§ **Work to be completed**
The lines to reproduce from the material below are those from the one containing "NJ becomes NJ-1" through the one containing "drop by one.", both included; write them out exactly and add nothing.

Provided records section start

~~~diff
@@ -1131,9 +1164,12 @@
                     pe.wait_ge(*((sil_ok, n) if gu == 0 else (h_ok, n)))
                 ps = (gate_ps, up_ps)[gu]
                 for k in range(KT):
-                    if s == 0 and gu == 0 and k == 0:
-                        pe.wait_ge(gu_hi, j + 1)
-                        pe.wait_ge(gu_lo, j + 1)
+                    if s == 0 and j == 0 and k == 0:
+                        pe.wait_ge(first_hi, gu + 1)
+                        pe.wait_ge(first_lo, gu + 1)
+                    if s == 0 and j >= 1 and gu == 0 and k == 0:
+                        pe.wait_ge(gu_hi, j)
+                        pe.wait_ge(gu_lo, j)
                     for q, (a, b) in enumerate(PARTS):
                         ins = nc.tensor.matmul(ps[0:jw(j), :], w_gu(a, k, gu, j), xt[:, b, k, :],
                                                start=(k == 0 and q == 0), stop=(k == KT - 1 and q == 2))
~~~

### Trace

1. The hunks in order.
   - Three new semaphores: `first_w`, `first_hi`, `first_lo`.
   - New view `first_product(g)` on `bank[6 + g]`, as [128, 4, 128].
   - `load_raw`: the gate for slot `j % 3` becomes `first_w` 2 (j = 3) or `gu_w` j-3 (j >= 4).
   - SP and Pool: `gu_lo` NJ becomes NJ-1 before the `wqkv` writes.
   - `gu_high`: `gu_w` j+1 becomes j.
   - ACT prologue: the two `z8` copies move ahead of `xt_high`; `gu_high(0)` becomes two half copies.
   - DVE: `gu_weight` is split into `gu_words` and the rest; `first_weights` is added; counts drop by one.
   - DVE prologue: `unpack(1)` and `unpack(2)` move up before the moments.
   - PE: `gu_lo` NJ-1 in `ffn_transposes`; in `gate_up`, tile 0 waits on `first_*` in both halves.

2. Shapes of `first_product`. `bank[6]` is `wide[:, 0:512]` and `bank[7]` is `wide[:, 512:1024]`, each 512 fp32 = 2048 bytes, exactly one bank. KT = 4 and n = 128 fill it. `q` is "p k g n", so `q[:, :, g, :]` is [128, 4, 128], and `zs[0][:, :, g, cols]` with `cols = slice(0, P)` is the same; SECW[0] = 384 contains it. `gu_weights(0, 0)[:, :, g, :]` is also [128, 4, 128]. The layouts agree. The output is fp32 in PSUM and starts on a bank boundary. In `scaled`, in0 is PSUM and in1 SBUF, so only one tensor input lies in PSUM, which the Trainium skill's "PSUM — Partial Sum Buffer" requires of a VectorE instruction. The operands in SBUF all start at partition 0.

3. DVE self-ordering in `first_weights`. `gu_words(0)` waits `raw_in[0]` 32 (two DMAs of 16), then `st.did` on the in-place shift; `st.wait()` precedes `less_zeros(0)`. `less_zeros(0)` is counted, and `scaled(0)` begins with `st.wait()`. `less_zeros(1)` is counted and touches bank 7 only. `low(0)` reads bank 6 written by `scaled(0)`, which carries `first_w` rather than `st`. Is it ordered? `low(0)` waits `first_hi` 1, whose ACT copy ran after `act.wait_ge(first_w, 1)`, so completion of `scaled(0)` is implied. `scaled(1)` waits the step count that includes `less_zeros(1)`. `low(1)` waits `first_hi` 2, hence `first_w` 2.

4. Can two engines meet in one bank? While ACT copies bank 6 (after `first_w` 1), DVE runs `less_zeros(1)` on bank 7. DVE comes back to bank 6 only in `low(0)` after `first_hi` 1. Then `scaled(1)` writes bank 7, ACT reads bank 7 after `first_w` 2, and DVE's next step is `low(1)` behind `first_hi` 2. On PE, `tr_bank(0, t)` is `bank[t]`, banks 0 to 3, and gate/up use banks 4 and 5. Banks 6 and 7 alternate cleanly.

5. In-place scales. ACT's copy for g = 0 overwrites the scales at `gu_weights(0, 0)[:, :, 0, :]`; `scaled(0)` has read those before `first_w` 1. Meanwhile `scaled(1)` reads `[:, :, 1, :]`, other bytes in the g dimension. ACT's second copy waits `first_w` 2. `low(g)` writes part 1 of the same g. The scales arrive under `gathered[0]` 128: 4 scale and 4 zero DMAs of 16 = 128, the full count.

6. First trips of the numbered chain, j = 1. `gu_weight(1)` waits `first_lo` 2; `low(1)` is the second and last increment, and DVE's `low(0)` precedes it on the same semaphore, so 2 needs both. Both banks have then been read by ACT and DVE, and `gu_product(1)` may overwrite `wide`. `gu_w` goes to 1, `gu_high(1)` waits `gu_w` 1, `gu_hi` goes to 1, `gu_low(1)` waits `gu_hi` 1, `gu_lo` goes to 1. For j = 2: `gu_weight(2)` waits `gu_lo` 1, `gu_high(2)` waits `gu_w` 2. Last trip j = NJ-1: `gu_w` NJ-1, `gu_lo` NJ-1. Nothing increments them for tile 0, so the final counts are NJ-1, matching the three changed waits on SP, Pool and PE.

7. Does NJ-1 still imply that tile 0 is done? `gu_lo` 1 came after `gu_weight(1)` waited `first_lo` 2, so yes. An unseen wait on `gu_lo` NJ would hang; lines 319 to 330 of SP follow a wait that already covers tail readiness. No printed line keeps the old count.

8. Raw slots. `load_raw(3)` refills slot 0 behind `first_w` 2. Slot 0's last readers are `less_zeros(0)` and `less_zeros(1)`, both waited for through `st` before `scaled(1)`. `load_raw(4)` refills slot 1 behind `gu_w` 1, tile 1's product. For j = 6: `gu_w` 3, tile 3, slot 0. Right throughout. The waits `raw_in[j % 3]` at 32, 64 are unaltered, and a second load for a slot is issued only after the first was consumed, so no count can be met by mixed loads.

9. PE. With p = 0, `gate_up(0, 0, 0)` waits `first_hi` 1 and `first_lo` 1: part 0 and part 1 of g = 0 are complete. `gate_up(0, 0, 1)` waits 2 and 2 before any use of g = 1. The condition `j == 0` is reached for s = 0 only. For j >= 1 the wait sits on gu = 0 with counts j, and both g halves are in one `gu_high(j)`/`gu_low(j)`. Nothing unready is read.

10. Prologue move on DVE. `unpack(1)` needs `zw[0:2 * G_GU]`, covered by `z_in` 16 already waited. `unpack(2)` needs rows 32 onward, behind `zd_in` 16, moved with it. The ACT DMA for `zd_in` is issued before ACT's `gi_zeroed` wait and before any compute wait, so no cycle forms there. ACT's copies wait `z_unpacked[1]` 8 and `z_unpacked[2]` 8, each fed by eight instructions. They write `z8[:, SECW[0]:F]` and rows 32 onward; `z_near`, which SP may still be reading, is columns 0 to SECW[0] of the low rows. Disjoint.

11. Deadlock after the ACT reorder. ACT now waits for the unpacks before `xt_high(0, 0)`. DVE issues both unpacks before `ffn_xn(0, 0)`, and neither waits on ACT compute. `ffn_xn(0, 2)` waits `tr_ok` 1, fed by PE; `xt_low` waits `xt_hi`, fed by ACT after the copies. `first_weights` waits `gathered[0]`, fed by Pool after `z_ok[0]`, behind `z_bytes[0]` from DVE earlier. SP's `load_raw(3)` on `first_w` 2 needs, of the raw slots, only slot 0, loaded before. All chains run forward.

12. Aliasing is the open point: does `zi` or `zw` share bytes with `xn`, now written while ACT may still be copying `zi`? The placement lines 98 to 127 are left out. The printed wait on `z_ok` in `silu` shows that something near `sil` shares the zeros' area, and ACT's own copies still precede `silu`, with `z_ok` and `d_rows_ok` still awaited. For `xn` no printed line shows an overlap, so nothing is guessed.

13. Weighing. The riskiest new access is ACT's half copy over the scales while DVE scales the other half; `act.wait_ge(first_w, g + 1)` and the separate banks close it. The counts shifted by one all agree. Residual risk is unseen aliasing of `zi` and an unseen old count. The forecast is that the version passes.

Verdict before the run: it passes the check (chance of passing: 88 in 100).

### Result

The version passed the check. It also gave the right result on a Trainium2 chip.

Provided records section end

§ **Final answer**
   - SP and Pool: `gu_lo` NJ becomes NJ-1 before the `wqkv` writes.
   - `gu_high`: `gu_w` j+1 becomes j.
   - ACT prologue: the two `z8` copies move ahead of `xt_high`; `gu_high(0)` becomes two half copies.
   - DVE: `gu_weight` is split into `gu_words` and the rest; `first_weights` is added; counts drop by one.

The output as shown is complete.